Which lines below fall between the one containing "line 1086, in" and the one containing "line 550, in"? Repeat them exactly, counting both of those lines, and add nothing else.

### GIVEN INFORMATION
***
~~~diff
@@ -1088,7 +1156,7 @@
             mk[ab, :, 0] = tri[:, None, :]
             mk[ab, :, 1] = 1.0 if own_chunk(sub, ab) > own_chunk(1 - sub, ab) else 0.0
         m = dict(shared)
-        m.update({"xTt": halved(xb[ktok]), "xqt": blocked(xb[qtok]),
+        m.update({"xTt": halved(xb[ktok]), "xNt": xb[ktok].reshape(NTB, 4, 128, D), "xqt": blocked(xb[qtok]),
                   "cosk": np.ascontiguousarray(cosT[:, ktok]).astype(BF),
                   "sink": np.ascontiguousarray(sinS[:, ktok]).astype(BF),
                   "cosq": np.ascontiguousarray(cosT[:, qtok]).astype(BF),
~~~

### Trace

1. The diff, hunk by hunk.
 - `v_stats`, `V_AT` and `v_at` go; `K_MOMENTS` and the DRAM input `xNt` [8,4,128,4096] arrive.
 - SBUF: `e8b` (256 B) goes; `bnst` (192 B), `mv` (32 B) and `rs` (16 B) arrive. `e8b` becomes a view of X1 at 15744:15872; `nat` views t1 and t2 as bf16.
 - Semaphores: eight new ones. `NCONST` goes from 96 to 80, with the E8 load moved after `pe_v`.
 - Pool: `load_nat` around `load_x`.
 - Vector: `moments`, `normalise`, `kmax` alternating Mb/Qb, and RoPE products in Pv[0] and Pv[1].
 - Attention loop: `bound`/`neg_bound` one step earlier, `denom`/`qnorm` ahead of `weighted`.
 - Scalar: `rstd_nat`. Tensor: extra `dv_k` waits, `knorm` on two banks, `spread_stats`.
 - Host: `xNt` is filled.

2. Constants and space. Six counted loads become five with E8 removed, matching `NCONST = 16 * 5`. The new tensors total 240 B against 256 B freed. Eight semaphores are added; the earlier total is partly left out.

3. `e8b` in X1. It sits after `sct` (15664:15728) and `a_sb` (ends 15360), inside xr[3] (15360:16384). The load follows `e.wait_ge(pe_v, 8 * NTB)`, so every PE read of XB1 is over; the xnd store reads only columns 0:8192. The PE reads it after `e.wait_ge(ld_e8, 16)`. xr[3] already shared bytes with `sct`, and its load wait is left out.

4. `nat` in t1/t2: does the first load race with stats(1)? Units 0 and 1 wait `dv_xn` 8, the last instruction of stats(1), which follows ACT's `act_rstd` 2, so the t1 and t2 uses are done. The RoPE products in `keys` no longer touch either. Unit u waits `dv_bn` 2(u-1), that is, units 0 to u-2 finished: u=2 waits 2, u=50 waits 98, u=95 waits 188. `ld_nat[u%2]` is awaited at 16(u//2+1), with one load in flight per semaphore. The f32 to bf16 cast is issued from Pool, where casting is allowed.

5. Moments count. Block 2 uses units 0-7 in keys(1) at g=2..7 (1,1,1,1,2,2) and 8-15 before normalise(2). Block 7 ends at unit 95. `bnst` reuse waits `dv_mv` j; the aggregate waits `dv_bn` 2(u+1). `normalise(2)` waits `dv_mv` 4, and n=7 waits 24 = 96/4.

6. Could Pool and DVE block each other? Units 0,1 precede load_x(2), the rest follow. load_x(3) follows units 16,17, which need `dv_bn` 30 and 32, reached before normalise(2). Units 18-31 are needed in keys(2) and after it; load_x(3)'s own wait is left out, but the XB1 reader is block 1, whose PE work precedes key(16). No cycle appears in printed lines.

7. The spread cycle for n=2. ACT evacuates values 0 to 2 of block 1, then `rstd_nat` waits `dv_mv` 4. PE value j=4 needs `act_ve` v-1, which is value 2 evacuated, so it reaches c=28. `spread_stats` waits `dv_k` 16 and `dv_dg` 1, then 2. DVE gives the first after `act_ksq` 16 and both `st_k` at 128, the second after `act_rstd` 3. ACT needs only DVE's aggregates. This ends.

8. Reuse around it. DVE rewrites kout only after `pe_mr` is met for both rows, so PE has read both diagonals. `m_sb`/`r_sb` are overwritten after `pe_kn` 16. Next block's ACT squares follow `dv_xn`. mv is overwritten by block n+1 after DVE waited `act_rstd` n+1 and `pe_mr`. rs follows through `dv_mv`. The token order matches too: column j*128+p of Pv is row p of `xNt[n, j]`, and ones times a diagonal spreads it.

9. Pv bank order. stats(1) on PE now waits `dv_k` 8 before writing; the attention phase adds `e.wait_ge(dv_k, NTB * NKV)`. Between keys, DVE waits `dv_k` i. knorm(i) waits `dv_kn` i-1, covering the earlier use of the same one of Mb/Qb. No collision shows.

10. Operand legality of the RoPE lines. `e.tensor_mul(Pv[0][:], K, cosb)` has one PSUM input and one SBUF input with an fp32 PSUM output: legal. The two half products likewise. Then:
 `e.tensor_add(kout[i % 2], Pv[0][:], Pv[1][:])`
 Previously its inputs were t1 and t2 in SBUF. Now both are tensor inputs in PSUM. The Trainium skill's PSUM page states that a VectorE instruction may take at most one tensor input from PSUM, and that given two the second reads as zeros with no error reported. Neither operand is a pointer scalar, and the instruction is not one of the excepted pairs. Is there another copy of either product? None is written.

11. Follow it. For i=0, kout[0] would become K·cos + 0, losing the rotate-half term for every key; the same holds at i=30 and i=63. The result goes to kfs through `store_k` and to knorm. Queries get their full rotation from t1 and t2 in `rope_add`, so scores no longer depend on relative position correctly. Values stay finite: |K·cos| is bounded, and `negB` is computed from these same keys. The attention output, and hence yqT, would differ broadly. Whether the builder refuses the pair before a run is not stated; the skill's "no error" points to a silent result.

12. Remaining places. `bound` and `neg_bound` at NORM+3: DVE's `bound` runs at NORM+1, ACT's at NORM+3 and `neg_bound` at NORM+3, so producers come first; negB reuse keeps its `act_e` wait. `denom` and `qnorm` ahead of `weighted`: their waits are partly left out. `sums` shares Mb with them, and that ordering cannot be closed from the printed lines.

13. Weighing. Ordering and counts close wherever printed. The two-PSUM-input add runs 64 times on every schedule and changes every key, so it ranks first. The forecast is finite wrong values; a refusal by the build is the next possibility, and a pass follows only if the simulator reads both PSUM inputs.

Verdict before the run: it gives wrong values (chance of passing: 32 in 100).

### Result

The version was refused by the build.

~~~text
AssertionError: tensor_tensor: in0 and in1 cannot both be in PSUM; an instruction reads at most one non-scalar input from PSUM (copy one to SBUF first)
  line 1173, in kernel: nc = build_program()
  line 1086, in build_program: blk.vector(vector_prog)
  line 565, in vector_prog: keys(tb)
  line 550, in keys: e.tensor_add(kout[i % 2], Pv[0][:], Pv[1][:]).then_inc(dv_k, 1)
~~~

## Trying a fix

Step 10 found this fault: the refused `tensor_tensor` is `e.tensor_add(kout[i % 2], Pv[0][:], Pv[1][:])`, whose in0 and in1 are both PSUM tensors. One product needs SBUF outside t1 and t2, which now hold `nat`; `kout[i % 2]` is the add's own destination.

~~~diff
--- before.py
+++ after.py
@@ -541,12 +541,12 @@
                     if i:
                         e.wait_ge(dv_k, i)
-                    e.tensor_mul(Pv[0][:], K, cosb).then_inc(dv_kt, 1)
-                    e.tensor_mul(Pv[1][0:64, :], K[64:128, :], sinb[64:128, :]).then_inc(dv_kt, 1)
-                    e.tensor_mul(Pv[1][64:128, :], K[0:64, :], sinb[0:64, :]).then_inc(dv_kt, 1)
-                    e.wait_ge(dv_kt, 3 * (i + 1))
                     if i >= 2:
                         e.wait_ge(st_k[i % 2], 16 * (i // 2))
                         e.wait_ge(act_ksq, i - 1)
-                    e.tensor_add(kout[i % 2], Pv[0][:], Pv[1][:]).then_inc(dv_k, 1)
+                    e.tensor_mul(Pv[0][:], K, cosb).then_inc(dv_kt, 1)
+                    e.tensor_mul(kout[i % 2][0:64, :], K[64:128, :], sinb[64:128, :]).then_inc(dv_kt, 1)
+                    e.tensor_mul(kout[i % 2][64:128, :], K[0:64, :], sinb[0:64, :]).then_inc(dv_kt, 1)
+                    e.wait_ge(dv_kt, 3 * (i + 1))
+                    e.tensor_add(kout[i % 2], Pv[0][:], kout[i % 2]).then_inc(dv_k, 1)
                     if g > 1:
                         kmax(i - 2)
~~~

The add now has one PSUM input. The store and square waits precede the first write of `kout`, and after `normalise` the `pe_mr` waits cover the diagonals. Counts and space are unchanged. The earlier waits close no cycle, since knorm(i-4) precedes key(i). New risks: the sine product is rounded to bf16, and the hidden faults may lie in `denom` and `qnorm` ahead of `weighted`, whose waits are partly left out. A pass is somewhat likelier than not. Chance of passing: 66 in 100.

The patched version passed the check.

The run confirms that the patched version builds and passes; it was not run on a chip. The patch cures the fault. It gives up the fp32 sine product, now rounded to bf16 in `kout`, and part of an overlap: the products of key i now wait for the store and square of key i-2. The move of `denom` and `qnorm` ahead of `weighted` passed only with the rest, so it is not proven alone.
***
### RESPONSE TO THIS EXERCISE
  line 1086, in build_program: blk.vector(vector_prog)
  line 565, in vector_prog: keys(tb)
  line 550, in keys: e.tensor_add(kout[i % 2], Pv[0][:], Pv[1][:]).then_inc(dv_k, 1)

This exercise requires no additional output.